I am not sure if one or both are shoot-through, or is the LCC meant to be reflective? I believe you are supposed to shoot a flat white surface for the Sinar white shading files, but I imagine it would work with an evenly lit opaque filter as well...

Ideally it would be able to make white shading files, and then function as a white balance tool in the field...
 

thomas

New member
Ideally it would be able to make white shading files, and then function as a white balance tool in the field...
as for white balance I'd assume it's not a big difference. regarding white shading I see the lenses on the front of the expo-disk critical (though there is a matte screen behind them). Too, some vignetting could be introduced. Just my thoughts... never tried the expo disk.
The LCC plate works very well (yes, shoot through). However I often use a grey card reflecting the light in the scene as well for WB.
 
E

ericstaud

Guest
Hello, I was wondering if you guys had any experience here. I am looking for something to use for white balance and creating white shading files for my Sinar back. I am curious if anyone knows which would work better, an expodisc or an LCC like Capture Integration sells?

I am not sure if one or both are shoot-through, or is the LCC meant to be reflective? I believe you are supposed to shoot a flat white surface for the Sinar white shading files, but I imagine it would work with an evenly lit opaque filter as well...

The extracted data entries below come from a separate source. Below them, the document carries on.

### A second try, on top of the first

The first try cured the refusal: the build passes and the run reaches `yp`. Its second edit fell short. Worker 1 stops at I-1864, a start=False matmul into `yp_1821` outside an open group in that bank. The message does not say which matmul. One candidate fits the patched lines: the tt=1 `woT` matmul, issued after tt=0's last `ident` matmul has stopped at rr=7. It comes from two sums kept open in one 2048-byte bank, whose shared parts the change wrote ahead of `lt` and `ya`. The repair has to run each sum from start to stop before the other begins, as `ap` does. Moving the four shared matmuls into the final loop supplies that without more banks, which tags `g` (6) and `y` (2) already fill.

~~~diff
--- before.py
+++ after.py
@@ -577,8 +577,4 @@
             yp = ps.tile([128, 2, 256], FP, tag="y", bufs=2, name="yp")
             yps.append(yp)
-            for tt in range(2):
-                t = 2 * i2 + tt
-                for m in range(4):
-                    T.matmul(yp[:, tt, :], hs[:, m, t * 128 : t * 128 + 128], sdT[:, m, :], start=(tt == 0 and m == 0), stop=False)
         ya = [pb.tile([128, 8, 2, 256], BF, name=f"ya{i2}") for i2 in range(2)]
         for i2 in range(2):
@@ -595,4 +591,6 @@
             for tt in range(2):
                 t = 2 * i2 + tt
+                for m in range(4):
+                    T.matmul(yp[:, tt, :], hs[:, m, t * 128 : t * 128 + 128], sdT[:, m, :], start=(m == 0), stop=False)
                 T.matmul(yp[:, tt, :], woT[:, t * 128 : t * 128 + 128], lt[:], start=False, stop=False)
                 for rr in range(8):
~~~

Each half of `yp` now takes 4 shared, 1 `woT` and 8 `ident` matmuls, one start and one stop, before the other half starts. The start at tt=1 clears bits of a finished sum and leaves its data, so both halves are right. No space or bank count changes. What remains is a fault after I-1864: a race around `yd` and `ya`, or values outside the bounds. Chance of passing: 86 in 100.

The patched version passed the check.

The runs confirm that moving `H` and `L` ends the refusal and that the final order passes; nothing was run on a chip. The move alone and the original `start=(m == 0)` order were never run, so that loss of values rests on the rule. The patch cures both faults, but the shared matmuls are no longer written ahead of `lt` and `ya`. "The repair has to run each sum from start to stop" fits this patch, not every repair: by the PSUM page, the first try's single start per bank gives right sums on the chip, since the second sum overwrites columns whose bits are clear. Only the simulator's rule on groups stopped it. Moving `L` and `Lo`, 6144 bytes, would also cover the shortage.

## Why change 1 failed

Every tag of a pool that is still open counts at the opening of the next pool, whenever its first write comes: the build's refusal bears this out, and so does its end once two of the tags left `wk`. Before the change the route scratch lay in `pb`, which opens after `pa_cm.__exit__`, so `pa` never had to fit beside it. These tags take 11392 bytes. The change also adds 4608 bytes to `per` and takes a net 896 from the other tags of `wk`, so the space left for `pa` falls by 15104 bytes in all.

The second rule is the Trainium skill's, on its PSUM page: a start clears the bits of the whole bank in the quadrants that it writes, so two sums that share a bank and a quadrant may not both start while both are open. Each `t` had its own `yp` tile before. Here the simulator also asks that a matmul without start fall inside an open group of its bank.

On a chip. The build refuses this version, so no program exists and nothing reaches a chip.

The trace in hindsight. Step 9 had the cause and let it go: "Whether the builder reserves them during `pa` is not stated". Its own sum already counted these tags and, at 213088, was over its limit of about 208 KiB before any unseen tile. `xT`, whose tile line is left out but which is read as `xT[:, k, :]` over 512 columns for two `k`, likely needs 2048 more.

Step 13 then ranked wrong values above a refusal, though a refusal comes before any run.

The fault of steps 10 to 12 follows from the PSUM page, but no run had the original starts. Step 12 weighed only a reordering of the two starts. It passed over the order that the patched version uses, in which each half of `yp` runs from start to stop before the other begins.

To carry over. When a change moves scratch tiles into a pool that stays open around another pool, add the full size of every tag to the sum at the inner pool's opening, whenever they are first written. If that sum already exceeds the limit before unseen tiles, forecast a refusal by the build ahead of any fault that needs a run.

Ideally it would be able to make white shading files, and then function as a white balance tool in the field...
Both the white plexi and the Expodisc work fine for Shading/LCC and also for white balance. The Expodisc can give some vignetting if not big enough. The Capture integration version is the way to go for price. Before that one was available I bought the Expodisc because it had a strap I could hang from my neck or the tripod. The plex that comes with Phase one cameras is about 5"x7" and I didn't want to cut it down or drill a hole to put my own strap on it.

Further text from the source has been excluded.